──────── PROVIDED ENTRIES

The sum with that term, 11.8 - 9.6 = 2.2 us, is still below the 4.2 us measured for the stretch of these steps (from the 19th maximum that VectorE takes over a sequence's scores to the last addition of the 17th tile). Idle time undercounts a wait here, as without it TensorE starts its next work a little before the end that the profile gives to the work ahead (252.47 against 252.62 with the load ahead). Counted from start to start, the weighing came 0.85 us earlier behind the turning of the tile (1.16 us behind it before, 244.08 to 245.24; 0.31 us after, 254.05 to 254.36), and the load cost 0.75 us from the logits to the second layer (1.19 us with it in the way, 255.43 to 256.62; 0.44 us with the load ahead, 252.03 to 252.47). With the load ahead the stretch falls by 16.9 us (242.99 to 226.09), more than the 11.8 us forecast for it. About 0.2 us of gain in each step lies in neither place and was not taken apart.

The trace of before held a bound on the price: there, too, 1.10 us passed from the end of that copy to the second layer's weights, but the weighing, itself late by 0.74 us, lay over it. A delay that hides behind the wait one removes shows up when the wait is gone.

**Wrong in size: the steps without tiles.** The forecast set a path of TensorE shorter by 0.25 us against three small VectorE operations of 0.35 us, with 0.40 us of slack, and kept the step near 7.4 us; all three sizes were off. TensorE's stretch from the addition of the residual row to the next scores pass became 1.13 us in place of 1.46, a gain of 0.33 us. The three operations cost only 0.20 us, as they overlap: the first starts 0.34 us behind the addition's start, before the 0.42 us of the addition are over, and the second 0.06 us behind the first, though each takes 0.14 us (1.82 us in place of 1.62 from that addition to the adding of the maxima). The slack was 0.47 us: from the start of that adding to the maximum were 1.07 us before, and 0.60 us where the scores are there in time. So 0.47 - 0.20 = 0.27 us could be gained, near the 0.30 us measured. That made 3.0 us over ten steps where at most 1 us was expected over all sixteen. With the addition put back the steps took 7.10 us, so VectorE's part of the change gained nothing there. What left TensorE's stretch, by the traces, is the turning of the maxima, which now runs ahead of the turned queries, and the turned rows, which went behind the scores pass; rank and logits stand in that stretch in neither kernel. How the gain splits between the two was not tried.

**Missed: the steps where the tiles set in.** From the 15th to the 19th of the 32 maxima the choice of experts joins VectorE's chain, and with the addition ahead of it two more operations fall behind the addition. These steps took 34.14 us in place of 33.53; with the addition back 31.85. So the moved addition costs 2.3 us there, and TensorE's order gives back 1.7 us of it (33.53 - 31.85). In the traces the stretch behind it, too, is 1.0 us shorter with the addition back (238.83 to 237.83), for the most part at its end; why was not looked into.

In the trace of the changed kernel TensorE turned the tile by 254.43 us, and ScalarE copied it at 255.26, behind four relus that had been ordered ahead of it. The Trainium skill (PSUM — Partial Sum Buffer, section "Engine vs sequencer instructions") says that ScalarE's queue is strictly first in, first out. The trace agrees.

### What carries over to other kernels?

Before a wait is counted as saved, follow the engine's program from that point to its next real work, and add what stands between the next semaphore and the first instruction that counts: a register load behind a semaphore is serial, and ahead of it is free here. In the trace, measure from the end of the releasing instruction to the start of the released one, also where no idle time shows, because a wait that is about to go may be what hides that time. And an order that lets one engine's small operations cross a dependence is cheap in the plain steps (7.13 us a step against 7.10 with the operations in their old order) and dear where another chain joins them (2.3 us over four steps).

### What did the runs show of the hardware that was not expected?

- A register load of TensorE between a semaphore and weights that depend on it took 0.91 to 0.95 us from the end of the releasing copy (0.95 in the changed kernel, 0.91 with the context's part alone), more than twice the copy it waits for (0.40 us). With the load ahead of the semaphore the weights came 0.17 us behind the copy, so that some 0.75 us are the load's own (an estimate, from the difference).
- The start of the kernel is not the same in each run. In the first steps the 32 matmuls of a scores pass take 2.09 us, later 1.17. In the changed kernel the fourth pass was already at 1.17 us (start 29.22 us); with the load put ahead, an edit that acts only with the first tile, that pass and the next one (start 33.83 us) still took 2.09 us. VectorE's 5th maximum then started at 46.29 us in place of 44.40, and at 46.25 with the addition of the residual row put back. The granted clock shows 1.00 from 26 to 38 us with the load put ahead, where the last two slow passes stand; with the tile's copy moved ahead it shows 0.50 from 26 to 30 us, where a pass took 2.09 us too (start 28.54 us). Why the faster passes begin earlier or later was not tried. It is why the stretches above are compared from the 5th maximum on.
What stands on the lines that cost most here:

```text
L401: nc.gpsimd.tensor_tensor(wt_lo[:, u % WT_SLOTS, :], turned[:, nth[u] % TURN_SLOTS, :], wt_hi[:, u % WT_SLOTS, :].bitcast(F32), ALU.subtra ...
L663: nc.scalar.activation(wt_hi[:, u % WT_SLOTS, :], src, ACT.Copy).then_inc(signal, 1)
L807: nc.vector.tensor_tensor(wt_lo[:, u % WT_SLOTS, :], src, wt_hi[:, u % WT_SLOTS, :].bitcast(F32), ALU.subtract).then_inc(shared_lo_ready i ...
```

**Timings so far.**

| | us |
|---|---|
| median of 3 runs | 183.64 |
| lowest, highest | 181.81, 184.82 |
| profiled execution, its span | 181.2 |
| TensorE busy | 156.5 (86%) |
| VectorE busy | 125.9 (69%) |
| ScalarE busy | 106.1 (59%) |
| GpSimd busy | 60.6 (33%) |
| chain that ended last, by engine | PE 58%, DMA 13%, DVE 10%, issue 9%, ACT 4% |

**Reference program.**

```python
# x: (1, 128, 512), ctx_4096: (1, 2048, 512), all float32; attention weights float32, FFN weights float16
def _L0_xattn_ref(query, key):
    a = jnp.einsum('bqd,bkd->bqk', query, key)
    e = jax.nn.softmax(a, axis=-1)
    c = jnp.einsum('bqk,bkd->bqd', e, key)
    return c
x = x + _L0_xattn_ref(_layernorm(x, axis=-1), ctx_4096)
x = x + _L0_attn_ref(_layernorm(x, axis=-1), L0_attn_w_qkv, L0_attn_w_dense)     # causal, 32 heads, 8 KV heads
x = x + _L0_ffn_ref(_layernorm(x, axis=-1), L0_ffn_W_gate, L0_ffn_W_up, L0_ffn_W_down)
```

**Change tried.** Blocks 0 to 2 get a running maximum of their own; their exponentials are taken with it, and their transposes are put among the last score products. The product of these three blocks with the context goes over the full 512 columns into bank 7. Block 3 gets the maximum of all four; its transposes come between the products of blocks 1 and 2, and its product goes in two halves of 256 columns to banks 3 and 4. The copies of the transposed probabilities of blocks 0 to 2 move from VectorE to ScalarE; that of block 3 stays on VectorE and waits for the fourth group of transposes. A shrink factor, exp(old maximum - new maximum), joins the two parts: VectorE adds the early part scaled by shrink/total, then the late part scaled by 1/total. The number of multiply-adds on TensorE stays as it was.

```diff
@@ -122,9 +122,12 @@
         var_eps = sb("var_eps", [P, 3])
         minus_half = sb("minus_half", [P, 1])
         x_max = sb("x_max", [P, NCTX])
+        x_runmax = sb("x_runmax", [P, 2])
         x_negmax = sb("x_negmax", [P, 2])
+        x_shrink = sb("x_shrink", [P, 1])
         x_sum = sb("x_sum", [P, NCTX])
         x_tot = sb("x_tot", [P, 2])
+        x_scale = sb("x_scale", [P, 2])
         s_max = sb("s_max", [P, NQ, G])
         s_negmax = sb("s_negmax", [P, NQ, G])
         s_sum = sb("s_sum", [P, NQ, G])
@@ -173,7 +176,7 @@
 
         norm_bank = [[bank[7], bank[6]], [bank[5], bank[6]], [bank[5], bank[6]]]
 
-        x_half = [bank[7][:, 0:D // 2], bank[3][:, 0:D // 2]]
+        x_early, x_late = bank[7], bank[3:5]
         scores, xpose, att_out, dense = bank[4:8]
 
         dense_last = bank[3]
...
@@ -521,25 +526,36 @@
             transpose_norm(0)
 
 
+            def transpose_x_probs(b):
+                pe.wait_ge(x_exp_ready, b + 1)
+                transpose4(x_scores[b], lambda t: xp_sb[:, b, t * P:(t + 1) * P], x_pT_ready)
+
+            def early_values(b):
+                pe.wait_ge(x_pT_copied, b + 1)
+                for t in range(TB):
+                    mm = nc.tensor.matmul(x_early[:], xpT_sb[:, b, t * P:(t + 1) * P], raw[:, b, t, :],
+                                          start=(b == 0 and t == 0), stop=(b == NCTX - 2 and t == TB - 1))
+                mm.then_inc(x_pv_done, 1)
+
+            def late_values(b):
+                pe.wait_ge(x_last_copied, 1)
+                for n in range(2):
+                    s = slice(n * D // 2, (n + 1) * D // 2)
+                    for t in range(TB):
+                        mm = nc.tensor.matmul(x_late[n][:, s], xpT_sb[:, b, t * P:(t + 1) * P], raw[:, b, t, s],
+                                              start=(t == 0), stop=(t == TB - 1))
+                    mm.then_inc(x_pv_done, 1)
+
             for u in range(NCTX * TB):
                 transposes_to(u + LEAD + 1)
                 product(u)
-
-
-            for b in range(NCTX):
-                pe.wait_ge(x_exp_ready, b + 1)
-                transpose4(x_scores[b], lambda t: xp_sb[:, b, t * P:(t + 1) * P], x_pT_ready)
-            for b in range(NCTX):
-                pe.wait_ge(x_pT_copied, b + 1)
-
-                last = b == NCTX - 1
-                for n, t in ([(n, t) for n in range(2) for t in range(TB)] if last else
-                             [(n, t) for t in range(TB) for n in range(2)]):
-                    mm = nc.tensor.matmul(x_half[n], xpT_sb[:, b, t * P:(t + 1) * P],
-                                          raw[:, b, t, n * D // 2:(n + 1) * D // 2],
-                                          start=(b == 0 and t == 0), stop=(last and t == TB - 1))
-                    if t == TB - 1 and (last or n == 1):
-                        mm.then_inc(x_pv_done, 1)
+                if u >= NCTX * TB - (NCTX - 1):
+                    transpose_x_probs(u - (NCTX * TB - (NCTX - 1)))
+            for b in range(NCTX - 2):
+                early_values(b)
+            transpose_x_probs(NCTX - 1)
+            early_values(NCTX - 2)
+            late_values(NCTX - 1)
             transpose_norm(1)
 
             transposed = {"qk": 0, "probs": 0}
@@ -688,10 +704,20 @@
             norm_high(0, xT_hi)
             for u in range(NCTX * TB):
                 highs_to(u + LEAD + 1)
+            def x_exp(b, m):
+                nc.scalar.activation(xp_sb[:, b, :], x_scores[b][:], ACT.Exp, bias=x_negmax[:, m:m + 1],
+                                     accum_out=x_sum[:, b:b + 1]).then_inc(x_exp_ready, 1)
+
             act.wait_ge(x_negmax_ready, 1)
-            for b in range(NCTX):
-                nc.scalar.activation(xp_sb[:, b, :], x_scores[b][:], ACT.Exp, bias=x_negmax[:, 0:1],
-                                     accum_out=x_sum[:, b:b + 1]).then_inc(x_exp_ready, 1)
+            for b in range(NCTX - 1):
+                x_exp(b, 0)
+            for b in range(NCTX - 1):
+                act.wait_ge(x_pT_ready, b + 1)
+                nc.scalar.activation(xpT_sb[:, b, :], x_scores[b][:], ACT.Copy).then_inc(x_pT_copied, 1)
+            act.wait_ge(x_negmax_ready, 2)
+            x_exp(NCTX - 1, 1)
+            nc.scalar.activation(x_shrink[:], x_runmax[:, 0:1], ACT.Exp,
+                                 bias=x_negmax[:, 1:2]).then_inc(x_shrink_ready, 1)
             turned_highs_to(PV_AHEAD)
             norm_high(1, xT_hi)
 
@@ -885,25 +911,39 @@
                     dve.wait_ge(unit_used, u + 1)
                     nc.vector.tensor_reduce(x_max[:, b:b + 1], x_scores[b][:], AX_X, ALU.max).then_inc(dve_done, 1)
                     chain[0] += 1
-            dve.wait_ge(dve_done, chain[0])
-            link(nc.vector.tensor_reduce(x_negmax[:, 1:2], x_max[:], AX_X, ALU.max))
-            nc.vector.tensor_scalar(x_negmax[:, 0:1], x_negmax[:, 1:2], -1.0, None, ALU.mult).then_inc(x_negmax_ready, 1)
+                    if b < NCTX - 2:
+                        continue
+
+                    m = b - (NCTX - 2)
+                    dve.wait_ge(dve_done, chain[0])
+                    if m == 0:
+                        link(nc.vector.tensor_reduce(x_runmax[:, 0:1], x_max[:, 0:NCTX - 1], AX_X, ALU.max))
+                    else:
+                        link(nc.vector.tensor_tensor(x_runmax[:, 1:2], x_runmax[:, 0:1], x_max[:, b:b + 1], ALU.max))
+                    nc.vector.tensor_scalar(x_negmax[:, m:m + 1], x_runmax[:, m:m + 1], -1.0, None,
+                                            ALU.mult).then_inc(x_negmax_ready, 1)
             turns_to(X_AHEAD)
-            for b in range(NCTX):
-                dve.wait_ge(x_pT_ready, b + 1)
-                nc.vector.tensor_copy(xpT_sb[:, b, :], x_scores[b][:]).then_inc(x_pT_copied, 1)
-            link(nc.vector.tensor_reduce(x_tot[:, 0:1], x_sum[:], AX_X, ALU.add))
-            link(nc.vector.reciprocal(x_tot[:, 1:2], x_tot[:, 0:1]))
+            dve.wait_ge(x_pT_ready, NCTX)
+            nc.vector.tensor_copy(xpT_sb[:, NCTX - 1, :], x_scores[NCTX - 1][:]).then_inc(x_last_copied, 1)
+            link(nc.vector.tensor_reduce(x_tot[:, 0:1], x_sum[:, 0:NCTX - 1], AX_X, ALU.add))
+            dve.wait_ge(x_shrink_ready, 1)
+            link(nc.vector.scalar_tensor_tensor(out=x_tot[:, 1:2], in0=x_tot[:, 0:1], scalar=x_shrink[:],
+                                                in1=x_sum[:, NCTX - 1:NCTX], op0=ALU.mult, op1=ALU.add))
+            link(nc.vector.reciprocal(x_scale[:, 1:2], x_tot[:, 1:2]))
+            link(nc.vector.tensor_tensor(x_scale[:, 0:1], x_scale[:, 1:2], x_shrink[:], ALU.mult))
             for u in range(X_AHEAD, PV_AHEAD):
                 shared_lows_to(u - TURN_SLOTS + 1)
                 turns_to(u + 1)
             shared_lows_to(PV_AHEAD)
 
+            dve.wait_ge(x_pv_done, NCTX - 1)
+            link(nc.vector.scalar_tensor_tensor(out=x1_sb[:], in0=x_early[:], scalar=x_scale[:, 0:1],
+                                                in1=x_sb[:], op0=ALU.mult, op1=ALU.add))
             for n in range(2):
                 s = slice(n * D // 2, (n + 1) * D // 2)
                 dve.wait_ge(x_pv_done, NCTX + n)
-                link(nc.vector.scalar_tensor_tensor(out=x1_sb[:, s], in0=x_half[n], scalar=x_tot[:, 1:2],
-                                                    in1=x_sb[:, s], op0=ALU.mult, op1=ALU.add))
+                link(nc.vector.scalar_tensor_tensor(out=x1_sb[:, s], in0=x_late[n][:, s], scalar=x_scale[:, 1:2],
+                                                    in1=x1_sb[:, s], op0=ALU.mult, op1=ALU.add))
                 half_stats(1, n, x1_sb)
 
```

────────────────

__EXERCISE OBJECTIVE__. Every line above that contains the word "query" should be reported.

__FINAL ANSWER__.
def _L0_xattn_ref(query, key):
    a = jnp.einsum('bqd,bkd->bqk', query, key)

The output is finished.